Generally speaking, actually, the easiest approaches in hacking really are often the most effective. There's a reason you get emails claiming to need your passwords, credit card numbers, and bank account information: a lot of people fall for them. Even today, when "phishing" is a word in the dictionary and comedians make jokes about "Nigerian princes" emailing them for help, enough of the public will fall prey to these entry-level "hacks" to make them worth doing. Phishing attacks on Google and Facebook net the perpetrators millions, and new ins, such as sending fake Amazon Prime deals, are developed every day. Human error is a powerful tool — one that won't stop being used any time soon.

It's mostly waiting

Movies make hacking look positively frantic. Code flashes by, fingers tap so fast they blur, and programs open and close within seconds. It appears more like a high-octane NASCAR race than anything else, complete with thrilling final sprints and unexpected detours. It's dramatic, it's entertaining, and it's over within a few minutes.

In reality, hacking can be a very slow process indeed. As author Chuck Wendig put it, when asked about his hacking-centric novel Zeroes, "It's incredibly dull. It involves, unsurprisingly, a whole lot of sitting around at keyboards and typing things into keyboards." Hacking, in fact, is often a tedious process of waiting — waiting for something to happen, waiting to find an "in," waiting for a program to do its thing. Not the stuff of entertainment, generally, and even when the waiting ends, there's often more to come. Perhaps this is one sin of misrepresentation that can be forgiven, as no one wants to pay to watch an actor sit and check their phone while a computer whirs in the background.
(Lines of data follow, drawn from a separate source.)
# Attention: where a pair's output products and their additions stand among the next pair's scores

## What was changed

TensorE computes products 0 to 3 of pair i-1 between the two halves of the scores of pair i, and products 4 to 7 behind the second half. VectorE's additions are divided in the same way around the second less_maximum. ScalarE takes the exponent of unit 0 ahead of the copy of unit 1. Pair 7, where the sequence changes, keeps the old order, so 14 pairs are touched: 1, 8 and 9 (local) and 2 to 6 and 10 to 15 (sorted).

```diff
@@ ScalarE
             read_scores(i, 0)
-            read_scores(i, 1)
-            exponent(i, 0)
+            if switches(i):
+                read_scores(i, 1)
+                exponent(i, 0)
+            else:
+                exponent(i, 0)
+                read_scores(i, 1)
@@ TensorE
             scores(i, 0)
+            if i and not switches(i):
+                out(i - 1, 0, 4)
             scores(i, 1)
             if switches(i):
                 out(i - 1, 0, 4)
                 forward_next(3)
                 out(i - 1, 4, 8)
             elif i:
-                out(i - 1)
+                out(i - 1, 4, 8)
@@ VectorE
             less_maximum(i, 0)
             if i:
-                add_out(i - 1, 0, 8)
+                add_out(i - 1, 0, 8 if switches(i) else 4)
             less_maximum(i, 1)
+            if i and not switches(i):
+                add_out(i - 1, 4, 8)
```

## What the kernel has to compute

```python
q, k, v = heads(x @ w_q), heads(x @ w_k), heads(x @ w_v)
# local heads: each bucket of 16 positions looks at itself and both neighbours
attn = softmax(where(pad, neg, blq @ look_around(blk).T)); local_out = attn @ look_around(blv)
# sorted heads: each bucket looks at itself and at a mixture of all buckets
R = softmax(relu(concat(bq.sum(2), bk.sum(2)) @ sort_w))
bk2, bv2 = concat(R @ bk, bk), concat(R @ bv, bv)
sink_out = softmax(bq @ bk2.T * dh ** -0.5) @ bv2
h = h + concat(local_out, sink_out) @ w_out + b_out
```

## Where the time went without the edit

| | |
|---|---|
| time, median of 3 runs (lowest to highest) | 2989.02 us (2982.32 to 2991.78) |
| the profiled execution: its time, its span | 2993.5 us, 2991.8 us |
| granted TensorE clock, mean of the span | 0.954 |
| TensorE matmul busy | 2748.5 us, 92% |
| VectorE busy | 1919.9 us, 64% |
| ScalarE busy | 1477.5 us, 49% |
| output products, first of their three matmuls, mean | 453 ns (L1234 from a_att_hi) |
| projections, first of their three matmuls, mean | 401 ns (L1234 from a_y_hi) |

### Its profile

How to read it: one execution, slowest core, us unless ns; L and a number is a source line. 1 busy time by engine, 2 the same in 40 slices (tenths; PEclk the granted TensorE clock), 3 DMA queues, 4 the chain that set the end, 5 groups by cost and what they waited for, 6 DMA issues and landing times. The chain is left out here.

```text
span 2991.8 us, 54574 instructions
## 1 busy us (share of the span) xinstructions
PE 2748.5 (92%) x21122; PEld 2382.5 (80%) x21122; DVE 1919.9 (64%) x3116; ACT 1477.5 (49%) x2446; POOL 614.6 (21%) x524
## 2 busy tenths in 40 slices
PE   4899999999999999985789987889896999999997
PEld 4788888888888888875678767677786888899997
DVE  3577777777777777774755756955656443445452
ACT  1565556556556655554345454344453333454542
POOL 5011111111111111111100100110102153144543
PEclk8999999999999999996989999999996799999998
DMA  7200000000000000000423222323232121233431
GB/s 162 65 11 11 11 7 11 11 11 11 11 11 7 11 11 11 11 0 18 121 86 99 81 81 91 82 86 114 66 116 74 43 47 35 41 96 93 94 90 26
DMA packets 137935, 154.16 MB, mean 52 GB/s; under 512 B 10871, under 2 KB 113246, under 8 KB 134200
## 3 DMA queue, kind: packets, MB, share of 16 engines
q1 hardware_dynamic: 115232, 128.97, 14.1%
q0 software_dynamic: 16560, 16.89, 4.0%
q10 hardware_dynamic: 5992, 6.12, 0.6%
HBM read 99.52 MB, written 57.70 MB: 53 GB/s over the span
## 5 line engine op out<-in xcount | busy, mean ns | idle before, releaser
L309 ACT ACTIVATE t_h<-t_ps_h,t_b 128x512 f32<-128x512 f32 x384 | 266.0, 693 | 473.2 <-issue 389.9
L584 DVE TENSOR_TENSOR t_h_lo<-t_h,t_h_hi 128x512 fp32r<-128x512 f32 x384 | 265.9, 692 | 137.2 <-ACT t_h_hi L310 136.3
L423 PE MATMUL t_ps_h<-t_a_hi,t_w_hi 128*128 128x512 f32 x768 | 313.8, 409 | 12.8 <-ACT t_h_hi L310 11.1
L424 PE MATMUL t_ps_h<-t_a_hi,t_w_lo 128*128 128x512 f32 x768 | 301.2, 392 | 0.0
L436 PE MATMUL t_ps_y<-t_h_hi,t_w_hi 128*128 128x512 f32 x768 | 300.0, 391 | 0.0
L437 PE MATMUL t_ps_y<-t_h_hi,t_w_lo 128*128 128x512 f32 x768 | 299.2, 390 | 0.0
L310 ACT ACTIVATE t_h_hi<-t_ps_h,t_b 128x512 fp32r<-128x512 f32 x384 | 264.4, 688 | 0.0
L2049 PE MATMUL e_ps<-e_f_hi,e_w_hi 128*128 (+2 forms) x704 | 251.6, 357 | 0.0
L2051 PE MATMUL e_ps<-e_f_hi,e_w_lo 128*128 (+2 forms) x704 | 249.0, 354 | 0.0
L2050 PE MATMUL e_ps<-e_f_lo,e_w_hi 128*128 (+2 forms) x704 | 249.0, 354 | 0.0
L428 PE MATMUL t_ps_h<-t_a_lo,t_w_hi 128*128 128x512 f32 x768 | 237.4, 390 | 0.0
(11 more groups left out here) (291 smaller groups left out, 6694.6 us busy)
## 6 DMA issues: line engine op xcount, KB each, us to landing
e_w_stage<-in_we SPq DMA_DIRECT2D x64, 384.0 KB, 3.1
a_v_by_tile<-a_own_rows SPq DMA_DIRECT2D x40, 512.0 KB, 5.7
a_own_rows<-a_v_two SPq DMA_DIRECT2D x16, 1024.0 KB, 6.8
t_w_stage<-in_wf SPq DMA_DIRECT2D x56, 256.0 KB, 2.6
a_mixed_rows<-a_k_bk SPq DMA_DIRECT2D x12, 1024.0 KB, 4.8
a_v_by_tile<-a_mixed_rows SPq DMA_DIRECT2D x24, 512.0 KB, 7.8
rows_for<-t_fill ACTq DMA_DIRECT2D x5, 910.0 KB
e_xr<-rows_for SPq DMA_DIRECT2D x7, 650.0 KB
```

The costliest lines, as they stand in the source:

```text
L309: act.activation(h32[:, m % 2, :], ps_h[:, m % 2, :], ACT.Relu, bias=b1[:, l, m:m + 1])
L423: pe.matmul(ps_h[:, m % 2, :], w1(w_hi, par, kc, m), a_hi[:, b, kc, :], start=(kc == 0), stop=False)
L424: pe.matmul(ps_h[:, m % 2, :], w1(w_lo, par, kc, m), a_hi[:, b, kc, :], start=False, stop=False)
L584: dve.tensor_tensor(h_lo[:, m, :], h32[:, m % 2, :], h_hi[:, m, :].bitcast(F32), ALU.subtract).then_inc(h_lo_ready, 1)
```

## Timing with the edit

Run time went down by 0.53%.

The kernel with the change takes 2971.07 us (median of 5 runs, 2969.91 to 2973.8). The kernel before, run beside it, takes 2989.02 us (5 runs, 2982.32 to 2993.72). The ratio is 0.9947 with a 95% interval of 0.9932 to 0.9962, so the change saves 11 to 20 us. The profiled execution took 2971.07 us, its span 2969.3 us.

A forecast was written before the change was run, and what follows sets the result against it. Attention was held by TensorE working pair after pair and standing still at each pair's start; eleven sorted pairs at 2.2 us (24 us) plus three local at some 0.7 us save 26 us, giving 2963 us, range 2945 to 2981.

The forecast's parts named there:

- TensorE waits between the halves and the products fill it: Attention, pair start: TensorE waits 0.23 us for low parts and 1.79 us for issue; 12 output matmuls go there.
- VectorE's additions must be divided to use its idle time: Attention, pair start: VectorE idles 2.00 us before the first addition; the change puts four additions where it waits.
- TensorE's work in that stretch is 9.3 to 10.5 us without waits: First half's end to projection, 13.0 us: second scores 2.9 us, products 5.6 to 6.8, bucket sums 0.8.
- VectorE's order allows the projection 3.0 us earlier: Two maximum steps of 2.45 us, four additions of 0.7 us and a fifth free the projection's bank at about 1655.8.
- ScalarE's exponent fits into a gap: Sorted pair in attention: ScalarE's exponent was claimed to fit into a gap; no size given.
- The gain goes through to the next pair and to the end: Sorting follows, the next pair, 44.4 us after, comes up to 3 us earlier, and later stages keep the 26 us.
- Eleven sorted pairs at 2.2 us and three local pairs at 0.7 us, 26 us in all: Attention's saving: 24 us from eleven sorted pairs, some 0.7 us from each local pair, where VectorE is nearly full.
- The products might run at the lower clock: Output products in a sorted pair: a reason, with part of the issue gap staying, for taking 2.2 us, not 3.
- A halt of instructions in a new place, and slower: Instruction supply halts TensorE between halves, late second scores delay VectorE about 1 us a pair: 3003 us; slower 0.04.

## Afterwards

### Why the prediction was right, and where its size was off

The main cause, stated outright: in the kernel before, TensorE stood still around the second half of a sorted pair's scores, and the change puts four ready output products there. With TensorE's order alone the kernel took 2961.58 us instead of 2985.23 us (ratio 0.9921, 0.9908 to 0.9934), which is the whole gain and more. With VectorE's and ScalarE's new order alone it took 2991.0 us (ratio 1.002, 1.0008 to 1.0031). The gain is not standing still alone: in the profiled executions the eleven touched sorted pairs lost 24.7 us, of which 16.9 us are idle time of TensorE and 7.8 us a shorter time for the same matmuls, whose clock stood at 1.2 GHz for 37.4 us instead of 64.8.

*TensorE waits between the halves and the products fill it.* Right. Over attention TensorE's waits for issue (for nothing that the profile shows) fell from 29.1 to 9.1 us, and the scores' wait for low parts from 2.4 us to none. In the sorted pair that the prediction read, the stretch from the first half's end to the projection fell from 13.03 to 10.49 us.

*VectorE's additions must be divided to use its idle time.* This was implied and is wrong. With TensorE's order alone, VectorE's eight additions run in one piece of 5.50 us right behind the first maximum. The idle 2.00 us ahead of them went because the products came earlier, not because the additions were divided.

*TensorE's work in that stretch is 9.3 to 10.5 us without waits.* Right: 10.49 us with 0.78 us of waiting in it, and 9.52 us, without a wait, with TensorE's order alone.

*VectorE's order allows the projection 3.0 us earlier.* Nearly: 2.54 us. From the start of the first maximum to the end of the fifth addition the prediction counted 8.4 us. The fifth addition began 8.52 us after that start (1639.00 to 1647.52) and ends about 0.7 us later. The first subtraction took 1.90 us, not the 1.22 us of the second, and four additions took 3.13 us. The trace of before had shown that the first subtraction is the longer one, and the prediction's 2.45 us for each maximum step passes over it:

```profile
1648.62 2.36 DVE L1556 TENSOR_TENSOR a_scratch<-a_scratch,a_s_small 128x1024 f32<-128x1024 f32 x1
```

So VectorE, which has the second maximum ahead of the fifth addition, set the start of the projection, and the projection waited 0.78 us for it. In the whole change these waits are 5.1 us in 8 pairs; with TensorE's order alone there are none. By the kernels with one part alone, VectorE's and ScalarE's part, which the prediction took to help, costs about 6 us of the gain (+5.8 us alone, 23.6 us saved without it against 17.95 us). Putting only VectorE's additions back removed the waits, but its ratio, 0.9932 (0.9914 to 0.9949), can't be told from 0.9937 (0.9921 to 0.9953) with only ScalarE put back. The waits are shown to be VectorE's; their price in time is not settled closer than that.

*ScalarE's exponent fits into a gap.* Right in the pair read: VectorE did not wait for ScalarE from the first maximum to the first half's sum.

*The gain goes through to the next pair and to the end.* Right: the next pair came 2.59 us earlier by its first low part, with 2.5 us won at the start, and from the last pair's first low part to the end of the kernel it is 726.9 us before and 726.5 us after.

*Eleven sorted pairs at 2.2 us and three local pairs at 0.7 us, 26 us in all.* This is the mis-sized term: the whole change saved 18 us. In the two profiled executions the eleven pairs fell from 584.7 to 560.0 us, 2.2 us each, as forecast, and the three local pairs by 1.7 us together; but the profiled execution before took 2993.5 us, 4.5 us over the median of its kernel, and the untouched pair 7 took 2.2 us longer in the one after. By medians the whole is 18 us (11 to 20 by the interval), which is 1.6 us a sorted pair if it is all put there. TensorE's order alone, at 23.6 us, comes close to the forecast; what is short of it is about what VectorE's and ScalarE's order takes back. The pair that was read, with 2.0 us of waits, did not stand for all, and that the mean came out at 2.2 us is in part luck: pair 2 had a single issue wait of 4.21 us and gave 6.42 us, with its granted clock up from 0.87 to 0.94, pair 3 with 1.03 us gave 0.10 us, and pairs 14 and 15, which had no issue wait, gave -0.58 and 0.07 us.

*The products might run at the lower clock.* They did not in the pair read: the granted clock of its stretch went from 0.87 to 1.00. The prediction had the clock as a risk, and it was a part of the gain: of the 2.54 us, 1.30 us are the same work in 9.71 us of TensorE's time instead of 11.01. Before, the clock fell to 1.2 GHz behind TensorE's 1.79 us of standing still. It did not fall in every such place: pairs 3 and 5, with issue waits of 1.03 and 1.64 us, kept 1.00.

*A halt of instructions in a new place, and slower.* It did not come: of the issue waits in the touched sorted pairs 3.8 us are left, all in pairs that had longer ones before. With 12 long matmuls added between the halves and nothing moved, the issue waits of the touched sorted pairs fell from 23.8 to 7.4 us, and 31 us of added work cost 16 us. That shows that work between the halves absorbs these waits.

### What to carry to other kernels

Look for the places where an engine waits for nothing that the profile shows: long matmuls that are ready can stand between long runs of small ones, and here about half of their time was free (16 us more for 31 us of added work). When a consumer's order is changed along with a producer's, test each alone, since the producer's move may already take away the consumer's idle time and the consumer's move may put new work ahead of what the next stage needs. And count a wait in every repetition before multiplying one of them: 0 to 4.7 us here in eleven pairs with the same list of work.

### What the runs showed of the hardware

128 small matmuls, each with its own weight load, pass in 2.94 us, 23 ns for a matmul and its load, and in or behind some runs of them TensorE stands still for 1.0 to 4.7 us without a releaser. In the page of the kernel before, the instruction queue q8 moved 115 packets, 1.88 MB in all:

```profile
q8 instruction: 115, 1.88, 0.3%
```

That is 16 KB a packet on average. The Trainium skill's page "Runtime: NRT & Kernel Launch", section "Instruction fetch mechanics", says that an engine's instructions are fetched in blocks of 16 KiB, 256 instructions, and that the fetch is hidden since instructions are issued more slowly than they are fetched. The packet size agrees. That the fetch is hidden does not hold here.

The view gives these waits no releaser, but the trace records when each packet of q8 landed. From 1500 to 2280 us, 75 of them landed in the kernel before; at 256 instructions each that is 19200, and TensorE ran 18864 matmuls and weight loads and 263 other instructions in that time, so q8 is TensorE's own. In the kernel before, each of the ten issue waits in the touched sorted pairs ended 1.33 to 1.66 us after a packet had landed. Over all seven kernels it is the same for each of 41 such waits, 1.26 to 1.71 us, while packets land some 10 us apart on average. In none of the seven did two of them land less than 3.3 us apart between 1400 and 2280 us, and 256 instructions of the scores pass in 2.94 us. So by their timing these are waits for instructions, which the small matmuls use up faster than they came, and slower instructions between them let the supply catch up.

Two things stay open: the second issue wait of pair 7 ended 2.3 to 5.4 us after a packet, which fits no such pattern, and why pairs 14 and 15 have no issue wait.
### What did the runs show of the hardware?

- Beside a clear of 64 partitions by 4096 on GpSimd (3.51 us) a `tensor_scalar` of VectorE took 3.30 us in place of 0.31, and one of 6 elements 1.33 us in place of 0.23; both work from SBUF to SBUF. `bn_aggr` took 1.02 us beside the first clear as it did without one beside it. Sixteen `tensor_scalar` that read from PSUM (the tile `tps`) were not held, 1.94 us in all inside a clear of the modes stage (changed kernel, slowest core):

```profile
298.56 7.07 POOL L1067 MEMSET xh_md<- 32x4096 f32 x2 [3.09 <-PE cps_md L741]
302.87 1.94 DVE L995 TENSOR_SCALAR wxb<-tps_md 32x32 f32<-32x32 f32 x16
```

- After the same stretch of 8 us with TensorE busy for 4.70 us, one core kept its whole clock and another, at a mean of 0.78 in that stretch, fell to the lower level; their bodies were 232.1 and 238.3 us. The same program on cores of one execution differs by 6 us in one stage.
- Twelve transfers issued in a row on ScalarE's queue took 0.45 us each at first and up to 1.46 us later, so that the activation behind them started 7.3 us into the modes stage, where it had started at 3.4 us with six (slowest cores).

It's pretty much all plain text

Hacking in movies is a multisensory affair. Skulls flash, complicated networks are visualized as ever-fluctuating polygons, sirens sound, and often the hacker in question has a clever symbol of some kind that lets all who come across their digital mayhem know they were there. It makes sense; movies are made up of visuals and sound, and no audience wants to stare at black text on a white screen for more than a half-second or so. Jazzing the whole process up with animation, music, and multiple moving parts is likely the best way to get across what is happening in a timely and entertaining fashion. Goodness knows it sticks with people — 20 years after The Matrix premiered, we still picture scrolling green text on a black background when we think of high-level digital operations.

But the reality of hacking is a lot more boring, visually speaking. By and large, it really is mostly text — endless blocks of text that move only a little as the hacker scrolls, bit by bit, through the code. There are surprisingly few animated skulls, biohazard symbols, or other such designators of shady activity afoot. Mostly, it's letters and numbers, over and over again. Not exactly the stuff of movie magic, but it certainly gets things done.